In order to be able to deal with the challenges identified above and the various obligations under the different tax transparency regulations (incl. the detection of tax fraud indicators), it is important for life insurance companies to have updated internal procedures and processes in place considering the interaction between the different regulations. As a concrete example, if a life insurance company identifies the use of a fake tax residency by a policyholder, this finding has an impact on the CRS reporting which is performed based on the tax residence. A fake tax residence is also an indicator of tax fraud listed under the CSSF Circular 17/650 and has to be reported to the FIU, and it may constitute a cross-border reportable arrangement under DAC6 under hallmark D1.

Given the volume of life insurance contracts and operations to be reviewed, it is crucial for life insurance companies to have an efficient operating model with a clear risk-based approach in place to prioritize the review of client files. In this respect, it might be helpful to leverage on the data encoded in the system and extract some key elements of the contracts (e.g. date of the subscription, source of funds, tax residence, etc.).

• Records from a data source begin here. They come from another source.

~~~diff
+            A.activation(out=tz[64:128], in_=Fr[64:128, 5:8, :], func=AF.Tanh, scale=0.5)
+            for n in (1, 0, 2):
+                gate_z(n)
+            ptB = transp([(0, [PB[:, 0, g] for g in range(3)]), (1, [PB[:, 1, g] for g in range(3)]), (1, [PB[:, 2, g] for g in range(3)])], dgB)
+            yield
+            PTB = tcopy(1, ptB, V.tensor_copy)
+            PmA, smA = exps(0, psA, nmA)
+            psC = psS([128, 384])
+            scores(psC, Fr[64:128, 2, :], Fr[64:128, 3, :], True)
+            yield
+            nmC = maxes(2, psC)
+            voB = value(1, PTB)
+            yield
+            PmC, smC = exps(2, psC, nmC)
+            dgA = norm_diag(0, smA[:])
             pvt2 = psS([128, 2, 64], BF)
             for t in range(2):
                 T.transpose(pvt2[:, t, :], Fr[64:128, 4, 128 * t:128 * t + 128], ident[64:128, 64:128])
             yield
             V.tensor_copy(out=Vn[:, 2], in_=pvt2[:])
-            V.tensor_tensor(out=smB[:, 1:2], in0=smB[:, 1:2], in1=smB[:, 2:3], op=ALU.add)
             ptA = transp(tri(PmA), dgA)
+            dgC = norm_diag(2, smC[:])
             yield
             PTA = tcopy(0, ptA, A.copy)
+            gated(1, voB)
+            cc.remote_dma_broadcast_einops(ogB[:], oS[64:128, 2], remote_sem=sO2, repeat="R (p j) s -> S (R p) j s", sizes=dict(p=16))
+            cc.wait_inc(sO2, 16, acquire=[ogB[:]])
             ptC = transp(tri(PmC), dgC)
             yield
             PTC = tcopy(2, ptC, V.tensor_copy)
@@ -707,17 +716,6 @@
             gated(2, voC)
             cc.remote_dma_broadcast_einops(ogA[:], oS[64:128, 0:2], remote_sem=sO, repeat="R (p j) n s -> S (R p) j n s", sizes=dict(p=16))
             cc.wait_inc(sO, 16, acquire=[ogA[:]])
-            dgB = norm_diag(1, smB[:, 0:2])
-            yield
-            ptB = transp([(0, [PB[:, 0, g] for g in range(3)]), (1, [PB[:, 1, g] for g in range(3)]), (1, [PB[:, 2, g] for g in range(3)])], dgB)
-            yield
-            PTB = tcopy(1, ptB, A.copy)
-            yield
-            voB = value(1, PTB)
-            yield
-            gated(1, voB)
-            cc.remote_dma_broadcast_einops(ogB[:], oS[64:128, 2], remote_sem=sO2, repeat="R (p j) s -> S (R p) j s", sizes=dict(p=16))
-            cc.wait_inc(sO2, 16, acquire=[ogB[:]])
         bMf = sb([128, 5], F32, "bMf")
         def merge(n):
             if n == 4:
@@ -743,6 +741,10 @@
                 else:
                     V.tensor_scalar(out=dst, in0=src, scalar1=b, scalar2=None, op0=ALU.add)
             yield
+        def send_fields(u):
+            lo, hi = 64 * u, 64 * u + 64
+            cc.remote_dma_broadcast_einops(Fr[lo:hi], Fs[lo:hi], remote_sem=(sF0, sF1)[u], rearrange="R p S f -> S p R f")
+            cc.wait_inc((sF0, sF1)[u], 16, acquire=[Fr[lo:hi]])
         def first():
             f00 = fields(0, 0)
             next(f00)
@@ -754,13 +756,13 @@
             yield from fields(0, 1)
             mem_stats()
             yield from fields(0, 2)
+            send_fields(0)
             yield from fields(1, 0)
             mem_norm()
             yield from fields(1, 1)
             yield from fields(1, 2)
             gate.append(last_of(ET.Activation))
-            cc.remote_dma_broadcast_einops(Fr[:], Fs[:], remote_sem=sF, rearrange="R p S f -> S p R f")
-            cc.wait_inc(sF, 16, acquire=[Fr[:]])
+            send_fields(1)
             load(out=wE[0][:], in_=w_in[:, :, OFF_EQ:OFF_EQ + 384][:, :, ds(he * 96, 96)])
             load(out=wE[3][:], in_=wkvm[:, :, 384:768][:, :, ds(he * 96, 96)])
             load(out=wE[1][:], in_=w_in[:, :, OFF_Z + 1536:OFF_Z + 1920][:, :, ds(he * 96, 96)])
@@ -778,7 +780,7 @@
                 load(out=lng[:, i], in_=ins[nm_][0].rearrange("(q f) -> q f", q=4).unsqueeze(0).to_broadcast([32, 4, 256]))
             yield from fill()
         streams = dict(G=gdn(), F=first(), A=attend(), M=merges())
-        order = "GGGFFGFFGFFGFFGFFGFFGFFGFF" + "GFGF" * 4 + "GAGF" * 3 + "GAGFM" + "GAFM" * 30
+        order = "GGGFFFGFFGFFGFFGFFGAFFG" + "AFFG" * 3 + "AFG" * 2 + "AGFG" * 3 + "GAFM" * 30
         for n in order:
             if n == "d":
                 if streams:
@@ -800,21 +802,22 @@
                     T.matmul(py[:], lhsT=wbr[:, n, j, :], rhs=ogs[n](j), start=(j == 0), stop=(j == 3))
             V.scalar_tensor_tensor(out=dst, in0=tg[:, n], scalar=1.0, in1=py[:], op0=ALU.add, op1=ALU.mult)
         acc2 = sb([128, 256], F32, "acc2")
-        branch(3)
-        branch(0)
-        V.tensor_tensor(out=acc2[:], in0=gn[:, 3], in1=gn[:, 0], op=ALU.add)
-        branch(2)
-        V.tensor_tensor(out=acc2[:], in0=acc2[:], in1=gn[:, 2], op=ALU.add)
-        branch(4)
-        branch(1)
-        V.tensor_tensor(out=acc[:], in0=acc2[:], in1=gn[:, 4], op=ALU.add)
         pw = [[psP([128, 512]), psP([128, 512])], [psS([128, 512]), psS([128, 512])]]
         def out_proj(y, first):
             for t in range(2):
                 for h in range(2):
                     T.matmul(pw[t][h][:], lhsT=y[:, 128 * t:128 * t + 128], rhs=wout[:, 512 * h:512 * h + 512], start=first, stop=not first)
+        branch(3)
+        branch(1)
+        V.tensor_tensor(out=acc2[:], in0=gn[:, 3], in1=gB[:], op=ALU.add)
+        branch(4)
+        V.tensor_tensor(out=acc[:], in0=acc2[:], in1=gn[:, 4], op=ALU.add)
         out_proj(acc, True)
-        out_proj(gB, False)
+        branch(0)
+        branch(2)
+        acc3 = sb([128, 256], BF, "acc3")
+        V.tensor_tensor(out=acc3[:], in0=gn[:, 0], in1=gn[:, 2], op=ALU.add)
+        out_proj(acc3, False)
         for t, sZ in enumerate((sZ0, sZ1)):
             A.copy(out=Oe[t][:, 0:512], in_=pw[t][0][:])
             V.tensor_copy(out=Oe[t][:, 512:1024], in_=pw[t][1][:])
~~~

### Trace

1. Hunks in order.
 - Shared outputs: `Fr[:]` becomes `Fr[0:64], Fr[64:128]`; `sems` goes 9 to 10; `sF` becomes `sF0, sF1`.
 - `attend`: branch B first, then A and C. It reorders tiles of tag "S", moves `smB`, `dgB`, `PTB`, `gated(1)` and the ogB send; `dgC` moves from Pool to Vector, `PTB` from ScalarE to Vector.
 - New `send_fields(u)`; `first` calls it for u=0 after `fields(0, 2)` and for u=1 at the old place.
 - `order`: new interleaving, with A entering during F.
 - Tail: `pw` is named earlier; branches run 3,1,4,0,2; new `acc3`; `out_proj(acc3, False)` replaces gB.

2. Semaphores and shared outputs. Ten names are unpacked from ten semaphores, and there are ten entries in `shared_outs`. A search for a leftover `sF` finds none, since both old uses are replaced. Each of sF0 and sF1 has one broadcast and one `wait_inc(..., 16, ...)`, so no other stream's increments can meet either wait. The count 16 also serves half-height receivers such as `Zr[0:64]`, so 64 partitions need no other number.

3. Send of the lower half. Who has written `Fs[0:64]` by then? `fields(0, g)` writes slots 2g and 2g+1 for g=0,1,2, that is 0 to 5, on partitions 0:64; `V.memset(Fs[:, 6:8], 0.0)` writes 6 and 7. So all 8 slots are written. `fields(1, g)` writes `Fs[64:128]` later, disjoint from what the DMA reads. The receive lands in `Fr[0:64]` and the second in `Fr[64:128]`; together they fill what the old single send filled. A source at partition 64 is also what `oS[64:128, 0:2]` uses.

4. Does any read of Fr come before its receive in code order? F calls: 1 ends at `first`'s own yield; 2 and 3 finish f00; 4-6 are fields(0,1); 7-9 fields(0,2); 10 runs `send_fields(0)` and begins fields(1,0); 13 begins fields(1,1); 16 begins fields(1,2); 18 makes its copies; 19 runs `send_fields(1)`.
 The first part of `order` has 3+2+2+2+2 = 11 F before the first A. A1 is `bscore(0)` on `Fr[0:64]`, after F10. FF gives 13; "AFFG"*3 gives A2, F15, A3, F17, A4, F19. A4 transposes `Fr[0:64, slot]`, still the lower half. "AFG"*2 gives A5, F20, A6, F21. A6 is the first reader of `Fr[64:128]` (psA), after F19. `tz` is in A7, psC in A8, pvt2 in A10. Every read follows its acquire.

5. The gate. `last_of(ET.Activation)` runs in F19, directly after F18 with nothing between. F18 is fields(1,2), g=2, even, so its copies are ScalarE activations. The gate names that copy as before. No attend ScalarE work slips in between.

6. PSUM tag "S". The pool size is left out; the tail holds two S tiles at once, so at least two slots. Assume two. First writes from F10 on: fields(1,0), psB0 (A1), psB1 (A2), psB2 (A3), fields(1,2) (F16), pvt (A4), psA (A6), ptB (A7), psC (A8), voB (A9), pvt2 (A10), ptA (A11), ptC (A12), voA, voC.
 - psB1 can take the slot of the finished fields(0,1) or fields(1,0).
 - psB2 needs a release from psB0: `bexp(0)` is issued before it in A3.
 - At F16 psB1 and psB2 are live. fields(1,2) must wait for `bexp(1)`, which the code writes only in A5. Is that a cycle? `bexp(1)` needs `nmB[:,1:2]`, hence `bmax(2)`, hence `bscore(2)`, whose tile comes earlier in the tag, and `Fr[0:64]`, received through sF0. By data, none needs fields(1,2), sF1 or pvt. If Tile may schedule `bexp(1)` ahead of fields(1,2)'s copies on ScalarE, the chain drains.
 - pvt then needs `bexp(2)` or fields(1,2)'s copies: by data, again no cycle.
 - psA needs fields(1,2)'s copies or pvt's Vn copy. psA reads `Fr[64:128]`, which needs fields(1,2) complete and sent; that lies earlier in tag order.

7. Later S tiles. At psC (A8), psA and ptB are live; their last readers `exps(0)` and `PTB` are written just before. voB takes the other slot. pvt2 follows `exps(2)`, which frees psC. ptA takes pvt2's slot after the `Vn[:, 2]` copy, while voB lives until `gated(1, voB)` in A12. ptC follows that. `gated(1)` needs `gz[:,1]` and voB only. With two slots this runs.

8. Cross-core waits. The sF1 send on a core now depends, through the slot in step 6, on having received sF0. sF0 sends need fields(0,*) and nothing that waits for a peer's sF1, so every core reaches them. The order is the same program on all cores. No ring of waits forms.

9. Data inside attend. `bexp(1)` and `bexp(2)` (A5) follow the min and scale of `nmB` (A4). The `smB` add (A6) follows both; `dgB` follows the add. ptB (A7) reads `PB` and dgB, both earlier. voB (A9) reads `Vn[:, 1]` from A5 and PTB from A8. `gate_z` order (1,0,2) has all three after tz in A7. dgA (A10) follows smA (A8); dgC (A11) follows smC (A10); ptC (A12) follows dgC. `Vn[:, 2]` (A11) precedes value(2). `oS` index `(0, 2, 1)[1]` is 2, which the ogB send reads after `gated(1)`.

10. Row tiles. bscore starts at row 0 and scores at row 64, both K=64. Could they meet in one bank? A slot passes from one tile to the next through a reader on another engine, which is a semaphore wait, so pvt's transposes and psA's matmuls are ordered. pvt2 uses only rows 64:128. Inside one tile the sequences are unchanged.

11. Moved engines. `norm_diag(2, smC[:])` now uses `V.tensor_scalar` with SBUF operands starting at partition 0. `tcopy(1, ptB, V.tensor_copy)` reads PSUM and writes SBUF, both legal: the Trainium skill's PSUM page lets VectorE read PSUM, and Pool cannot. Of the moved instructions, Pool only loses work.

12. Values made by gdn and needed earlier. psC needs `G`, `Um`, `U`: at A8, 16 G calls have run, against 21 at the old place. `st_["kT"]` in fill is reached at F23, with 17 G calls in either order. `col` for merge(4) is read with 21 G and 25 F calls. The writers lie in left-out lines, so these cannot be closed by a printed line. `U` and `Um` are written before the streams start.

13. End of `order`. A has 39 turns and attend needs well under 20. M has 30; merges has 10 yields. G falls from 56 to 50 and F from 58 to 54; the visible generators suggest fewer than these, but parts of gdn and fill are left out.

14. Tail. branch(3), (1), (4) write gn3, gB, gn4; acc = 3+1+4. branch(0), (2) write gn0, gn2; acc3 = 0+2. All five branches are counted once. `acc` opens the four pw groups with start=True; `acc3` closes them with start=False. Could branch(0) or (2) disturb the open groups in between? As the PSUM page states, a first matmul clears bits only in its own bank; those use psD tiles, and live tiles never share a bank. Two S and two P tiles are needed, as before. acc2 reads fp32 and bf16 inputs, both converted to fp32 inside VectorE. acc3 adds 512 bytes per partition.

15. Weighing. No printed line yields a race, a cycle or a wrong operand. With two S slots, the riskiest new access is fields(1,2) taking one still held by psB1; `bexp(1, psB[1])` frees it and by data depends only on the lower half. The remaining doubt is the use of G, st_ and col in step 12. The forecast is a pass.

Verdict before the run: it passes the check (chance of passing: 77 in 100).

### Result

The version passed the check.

The following elements can constitute key drivers in terms of risk of tax fraud: the origin of wealth, the source of funds and the tax residence of the policyholder and beneficiary. As an example in case of a succession, the policyholder should be in a position to provide the life insurance company with some documentation evidencing the declaration of the succession and explanation how the de cujus built his wealth. The lack of documentation or inconsistent explanations about the inherited funds could raise a doubt and, if not cleared, trigger a suspicion of tax fraud. In case the funds are coming from another jurisdiction than the jurisdiction of tax residence of the involved persons (especially from high-risk countries) without any reasonable explanation, further investigations would be required as well to assess whether the doubt is justified.

Given the complexity, practical guidance and the use of checklists might facilitate the review and could be used for audit trail purposes. The practical guidance could consider regulatory provisions of the life insurance company's main markets and basic tax knowledge about those distribution markets (e.g. obligation of declaration of donation/inheritance within their main markets of distributions). In addition, checklists and the consistency of the methodology used might guide less-experienced employees through the review and identify those cases that would need to be escalated or for which additional documentation would need to be obtained. In this respect, it is of utmost importance that employees are familiar with the operational processes and trained accordingly. In addition, roles and responsibilities within the organization should be clearly defined to have a common understanding of the process to be followed and to avoid certain tasks being forgotten or done twice.

To conclude, life insurance companies should be able to answer detailed questions they might receive from the regulator or foreign tax authorities with respect to AML Tax aspects. In case of audits performed by the CAA, they have to be able to explain their risk assessment and to demonstrate the actions performed during the lifecycle of the contract. A complete and consistent client file including the tax aspects is the prerequisite to be compliant with their professional AML/CFT obligations.